Die Banalität des Mr. Bannon

Gestern habe ich einen Brief bekommen, der mich dazu aufrief, einen Antrag zum Bürgerentscheid zu unterstützen: Die Stadt München, von Feinstaub belastet, unterhält auf dem Stadtgebiet ein Kohlekraftwerk, das ca. 20% der Luftbelastung verursacht. Man könnte es 2020 abschalten und alles wäre besser. Die Initiative geht von einer Hand voll Menschen aus, die ihre demokratischen Rechte nutzen, viel Einsatz und Zeit bereitstellen, um etwas zu verbessern, in ihrer Lebenswelt. Es gab mir das Gefühl: Die Menschen wachen auf, sie tun etwas, sie engagieren sich und motzen nicht nur.

Dann habe ich das Radio angemacht und die neusten Bedenklichkeiten über Donald Trump und seinen Chefideologen Stephen Bannon gehört: Sie erklären die kritische Presse zu Lügnern, Schädlingen des amerikanischen Volkes und sperren sie von Informationsgesprächen in Weißen Haus aus. Es ist mir selbst als Psychologin unerklärlich, wie man die Wahrheit so behandeln kann. Ich glaube durchaus, dass Donald Trump so narzisstisch gestört und ungebildet ist, dass er seine Weltsicht für die Wahrheit hält, vergleichbar einem Stammtisch, der die Welt in eigener narzisstischer Weise deutet. Aber Mr. Bannon ist schlau. Will er nur die Macht oder glaubt er, (vergleichbar dem Philosophen Heidegger oder dem österreichischen Schriftsteller Doderer während der Nazizeit), dass es etwas Höheres gibt, eine Art „Reinheit des amerikanischen Way of Life“ oder Reinigung durch Revolution, die es auch mit schrecklichen Mitteln des Krieges zu erreichen gilt?
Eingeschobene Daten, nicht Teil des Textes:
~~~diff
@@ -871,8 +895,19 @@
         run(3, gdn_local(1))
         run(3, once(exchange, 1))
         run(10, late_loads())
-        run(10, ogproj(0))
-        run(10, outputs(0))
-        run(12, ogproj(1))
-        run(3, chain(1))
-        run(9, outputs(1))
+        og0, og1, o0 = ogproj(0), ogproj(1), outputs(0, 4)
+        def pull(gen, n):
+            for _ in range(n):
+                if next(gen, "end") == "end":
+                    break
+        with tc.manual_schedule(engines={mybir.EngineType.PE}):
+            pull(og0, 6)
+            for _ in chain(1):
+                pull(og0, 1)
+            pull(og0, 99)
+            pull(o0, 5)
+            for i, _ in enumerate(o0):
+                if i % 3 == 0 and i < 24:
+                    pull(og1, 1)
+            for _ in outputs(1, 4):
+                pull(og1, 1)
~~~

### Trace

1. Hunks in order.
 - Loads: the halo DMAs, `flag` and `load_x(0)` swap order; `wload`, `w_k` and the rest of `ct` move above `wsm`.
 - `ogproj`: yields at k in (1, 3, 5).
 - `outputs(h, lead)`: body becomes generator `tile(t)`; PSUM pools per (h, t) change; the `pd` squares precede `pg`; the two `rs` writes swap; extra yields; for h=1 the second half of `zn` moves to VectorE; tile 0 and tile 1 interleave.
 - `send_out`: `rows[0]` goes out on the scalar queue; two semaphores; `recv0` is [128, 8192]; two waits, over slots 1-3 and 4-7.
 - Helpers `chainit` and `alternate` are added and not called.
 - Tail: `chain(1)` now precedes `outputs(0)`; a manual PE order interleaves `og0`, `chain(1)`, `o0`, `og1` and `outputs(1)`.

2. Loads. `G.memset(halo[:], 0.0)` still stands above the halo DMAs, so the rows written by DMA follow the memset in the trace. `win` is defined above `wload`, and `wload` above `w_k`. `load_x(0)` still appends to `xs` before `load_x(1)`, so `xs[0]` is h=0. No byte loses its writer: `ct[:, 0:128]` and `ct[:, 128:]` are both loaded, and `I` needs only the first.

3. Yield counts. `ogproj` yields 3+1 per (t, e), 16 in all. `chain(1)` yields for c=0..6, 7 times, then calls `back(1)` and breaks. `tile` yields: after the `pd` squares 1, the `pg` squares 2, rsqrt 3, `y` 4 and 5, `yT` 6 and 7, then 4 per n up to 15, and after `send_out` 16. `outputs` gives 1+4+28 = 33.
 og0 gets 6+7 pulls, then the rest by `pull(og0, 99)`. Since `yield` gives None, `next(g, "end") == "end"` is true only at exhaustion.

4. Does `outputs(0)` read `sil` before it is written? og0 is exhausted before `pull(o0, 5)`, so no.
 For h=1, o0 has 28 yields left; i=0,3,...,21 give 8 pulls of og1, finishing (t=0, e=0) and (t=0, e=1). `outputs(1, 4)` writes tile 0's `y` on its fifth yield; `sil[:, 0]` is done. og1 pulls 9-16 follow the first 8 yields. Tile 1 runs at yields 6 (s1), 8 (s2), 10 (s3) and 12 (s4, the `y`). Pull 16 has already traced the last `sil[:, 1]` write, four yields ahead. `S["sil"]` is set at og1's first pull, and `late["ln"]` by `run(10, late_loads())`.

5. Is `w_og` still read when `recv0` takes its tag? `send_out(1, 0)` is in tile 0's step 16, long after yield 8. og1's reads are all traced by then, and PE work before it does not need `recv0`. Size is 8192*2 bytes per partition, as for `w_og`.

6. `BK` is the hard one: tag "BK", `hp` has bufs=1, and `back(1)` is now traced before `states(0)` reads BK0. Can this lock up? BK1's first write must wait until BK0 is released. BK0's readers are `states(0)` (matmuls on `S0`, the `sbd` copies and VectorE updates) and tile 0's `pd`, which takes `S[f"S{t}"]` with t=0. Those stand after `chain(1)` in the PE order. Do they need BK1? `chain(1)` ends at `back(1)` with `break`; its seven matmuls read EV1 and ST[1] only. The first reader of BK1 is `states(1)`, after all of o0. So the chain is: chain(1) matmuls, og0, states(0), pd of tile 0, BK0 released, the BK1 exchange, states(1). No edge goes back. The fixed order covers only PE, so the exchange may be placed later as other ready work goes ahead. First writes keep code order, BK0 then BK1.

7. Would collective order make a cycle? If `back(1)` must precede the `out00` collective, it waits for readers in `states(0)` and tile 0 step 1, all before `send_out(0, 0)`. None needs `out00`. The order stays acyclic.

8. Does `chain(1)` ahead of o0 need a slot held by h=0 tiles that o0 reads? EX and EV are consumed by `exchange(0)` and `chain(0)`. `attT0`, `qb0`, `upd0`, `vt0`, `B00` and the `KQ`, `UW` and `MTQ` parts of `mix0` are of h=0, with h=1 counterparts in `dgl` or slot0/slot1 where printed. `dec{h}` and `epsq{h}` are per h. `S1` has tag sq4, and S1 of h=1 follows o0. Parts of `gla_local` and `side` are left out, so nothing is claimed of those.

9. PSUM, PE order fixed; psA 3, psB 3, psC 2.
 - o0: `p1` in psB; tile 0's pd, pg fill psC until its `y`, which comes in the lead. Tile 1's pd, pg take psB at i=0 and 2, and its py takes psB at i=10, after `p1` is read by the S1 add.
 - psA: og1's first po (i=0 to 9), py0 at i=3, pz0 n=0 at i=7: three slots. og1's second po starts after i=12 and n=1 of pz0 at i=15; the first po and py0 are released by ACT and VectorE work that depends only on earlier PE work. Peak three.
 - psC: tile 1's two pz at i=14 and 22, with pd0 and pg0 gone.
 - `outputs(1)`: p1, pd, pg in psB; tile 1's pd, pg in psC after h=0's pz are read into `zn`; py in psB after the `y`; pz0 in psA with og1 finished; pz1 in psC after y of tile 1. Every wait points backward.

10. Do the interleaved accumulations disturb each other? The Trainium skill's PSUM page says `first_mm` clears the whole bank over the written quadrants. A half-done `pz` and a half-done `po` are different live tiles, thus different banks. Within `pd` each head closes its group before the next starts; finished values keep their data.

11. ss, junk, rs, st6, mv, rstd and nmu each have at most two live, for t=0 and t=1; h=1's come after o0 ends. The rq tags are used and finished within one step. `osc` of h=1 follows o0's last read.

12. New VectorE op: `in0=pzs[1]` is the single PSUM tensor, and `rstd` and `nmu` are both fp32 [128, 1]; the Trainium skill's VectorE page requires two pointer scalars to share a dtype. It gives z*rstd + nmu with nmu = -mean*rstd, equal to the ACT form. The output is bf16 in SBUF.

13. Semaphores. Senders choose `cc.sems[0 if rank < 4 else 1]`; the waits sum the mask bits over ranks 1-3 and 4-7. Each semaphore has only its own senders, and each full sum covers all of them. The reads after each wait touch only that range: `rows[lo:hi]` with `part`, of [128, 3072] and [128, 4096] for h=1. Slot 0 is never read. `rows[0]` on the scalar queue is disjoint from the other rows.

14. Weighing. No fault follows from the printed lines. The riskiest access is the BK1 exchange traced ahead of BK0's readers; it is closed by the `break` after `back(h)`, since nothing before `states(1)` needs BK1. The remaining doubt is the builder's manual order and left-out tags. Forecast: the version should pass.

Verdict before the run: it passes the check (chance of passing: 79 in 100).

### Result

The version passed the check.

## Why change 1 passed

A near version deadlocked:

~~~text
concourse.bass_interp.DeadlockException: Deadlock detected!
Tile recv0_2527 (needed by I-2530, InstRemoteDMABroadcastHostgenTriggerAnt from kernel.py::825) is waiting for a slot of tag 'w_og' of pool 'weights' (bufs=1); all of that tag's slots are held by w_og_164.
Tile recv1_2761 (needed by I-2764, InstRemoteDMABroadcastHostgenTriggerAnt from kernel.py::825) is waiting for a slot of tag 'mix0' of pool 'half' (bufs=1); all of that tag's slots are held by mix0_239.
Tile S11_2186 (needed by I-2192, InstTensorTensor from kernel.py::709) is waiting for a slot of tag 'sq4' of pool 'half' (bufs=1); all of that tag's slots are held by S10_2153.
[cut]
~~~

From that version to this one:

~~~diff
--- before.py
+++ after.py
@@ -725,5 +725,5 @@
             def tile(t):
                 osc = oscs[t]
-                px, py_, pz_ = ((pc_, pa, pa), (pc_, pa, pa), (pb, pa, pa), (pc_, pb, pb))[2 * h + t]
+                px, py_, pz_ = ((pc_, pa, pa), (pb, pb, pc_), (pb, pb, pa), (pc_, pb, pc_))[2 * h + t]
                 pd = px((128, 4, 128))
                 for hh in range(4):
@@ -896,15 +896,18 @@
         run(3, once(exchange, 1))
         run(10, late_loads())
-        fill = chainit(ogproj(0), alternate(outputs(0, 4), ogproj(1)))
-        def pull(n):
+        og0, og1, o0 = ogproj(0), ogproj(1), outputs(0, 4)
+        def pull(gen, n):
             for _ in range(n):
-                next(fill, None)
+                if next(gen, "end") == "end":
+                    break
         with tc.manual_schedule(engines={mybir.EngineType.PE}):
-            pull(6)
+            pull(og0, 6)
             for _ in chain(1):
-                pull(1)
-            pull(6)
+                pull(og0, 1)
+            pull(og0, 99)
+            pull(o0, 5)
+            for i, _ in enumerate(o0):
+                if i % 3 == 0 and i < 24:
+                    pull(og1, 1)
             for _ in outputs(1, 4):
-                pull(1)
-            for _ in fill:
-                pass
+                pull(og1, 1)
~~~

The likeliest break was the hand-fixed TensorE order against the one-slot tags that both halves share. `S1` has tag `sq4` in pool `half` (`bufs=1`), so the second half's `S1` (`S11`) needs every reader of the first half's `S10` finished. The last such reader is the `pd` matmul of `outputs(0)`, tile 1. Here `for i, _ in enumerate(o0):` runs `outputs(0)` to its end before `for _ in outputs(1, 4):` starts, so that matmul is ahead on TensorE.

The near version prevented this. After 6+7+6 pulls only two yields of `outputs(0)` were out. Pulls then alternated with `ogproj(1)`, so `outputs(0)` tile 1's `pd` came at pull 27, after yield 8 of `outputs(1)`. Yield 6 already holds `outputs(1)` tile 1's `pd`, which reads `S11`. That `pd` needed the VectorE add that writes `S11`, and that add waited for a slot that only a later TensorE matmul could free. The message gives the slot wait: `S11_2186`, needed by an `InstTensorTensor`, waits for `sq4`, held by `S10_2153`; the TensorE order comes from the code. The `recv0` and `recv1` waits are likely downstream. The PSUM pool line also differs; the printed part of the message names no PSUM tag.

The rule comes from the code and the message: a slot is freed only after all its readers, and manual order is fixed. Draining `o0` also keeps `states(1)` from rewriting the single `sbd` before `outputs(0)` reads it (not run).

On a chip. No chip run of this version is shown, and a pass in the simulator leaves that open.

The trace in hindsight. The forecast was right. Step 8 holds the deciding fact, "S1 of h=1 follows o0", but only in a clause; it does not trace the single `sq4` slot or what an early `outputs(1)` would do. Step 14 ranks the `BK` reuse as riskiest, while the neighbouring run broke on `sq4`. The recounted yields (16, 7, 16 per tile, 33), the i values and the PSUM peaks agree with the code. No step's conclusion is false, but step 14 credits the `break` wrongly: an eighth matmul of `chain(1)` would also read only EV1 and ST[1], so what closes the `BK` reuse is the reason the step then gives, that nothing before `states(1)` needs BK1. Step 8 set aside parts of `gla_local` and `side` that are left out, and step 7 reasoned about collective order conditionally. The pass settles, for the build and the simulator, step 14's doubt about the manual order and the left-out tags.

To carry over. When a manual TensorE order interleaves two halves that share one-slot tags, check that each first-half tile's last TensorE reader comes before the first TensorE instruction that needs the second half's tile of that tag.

Ich glaube, man kann nicht leben, ohne an eine bestimmte Wahrheit zu glauben. Selbst wenn man nach Macht strebt, muss man daran glauben, diese eigene Macht wäre das Beste für alle. Man kann nicht glauben, das die Wahrheit etwas anderes ist, als das was man tut, sei es auch mit unlauteren Mitteln, um die eigene Wahrheit umzusetzen.

Insofern glauben Trump und sein Trupp, selbst Mr. Bannon, an ihre seltsamen Verzerrungen, an ihre Zukunftsvisionen. Und deshalb glauben sie wohl wirklich daran, dass eine Zeitung wie die New York Times oder CNN lügen und dem Volk schaden. Egal, wie viele Bürgerinitiativen es gibt und Engagement für Umwelt und Demokratie und Frieden und Gleichberechtigung: Dass es Menschen gibt, die an etwas glauben, wie „America first“ und alles, was das bedeutet, die Selbsterhebung einiger Menschen über den Rest der Welt und die Leugnung der Tatsachenwahrheit, die dieser Selbsterhöhung immer entgegen steht, ist schlimm. Gerade, dass es solche Menschen gibt, zeigt wie wenig wir für etwas Höheres taugen, irgendeine Überlegenheit besitzen oder erreichen können – selbst, wenn wir gegen Kohlekraftwerke kämpfen und unser Leben in den Dienst des Guten stellen.

Unsere Banalität können wir nur selbstkritisch akzeptieren, um dann das Beste daraus zu machen. Alles andere ist Schrecken.